One way is for lab employees to train regional staff to collect their own samples, which is what brought the trio to Miles City Thursday.

 

Local laboratory

 In the FWP shop, four tables were covered with some of the 21 thawing mule deer heads collected at check stations, along with an array of scalpels, forceps, baggies and jars of formalin. Clad in white lab coats, 11 Region 7 staffers including biologists, wardens, and the regional supervisor listened as the experts outlined what makes the best CWD samples. Mule deer are the preferred test subject, and bucks are twice as likely to test positive for CWD, Almberg said. The first priority is symptomatic animals, followed by road-killed animals, whose symptoms may have contributed to their deaths. After that, they recommend healthy adult bucks and does. 

 The retropharyngeal lymph nodes, located behind the upper part of the pharynx, are the best tissues to sample because the prions show up earlier here in the course of the disease. Next is the obex, a piece of the brain stem. Ideally, both tissues are collected so the lab has a back-up or secondary sample if there is a positive result. Each item is carefully labeled so it can be traced back to the source animal, and to where that animal was harvested or found. 

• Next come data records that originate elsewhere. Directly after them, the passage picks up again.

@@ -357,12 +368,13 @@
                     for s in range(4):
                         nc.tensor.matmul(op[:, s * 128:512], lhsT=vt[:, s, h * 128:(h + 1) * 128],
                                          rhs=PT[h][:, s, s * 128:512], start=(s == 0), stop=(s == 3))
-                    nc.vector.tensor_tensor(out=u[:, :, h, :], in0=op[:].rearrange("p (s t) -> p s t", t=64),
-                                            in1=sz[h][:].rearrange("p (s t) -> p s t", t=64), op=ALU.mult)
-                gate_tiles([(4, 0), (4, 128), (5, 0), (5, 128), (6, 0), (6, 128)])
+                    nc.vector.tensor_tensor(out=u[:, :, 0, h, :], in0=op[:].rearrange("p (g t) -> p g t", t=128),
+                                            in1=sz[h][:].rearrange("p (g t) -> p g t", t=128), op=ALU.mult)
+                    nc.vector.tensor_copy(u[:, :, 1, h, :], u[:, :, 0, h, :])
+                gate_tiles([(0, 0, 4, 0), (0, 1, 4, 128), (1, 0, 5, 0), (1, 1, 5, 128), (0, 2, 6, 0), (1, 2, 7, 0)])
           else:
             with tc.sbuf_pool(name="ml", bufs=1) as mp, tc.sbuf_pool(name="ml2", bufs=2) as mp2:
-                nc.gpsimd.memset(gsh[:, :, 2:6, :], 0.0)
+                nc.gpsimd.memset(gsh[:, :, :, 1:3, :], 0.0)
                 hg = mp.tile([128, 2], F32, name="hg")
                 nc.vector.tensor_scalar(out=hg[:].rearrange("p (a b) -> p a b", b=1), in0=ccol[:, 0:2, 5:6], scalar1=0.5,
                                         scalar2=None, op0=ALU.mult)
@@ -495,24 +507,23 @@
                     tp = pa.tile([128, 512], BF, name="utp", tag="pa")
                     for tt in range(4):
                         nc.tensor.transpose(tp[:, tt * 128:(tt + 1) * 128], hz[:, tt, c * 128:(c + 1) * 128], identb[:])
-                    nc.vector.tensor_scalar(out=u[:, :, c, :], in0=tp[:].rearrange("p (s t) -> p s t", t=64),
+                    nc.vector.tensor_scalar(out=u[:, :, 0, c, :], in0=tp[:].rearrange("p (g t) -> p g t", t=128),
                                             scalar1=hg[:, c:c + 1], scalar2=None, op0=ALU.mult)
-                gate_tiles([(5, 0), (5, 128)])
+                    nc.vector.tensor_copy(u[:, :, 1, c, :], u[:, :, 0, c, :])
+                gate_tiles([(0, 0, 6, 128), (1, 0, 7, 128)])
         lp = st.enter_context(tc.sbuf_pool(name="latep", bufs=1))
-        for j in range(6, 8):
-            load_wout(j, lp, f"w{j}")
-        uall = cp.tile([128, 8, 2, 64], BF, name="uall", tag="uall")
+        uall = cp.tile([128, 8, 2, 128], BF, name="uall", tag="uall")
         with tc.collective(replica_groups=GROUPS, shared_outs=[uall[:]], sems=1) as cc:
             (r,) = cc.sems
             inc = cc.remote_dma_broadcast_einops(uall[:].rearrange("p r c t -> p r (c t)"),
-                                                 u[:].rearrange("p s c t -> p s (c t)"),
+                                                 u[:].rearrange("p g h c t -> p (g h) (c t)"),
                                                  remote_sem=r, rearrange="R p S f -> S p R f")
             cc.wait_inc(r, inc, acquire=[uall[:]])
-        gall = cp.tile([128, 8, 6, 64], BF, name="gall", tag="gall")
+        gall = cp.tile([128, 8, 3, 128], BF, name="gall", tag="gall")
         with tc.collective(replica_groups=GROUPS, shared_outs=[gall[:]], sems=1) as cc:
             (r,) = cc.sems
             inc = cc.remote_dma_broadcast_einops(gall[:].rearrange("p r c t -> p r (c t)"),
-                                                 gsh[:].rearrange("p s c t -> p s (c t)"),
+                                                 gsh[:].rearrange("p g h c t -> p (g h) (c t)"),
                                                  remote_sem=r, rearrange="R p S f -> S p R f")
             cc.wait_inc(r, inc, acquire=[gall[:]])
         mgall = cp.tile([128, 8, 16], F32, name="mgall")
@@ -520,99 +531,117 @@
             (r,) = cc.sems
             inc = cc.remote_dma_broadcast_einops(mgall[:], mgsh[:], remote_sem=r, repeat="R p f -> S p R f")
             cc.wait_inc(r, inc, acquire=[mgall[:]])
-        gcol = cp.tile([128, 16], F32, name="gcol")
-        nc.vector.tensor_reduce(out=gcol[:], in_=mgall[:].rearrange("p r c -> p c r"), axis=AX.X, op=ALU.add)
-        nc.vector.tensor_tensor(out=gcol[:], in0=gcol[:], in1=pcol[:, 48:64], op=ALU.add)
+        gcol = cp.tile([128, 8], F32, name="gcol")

 Ramsey demonstrated how to cut through and separate the foramen magnum, the bony collar at the base of the skull through which the spinal cord passes. Once deep enough, she was able to grasp the brainstem with forceps and cut it away from the connective tissue and the brain. From the brainstem, she trimmed the center or obex portion and placed it in a jar of formalin to preserve it.

 She also showed how to locate retropharyngeal lymph nodes by color and texture and proximity to the salivary glands. Ramsey collected the right and left nodes and placed them in a small bag. The third item taken is a front lower tooth to help age the animal being tested. 

 

What next?

 Similar sampling is being conducted in high-priority surveillance areas in other FWP regions. Once the samples arrive at the lab, Ramsey said they generally can be processed in 10 days to two weeks. If a sample were to test positive, FWP has a CWD action team that is working on a more detailed response plan.

 “That response may vary depending on where the disease shows up,” Ramsey said, “but the Department of Livestock and Department of Public Health and Human Services will be involved, and the public will be notified when we get our first confirmed detection. The initial response will likely involve ramping up testing around the location of the confirmed infection to try to get an idea of how prevalent and how widespread the disease is on the landscape.”

 Some tools are already in place to try to combat the disease, such as a ban on full carcasses being brought into Montana from areas with CWD, and a ban on feeding deer, which causes them to congregate. The state also does not relocate cervids from one area to another, nor does it rehabilitate and release them back into the wild because of CWD concerns. Game farm animals are now classified as alternative livestock, and FWP is proposing revisions to the United States Department of Agriculture CWD program standards.

 “Folks have been working on different ideas for control, but so far there’s no magic bullet,” Ramsey said.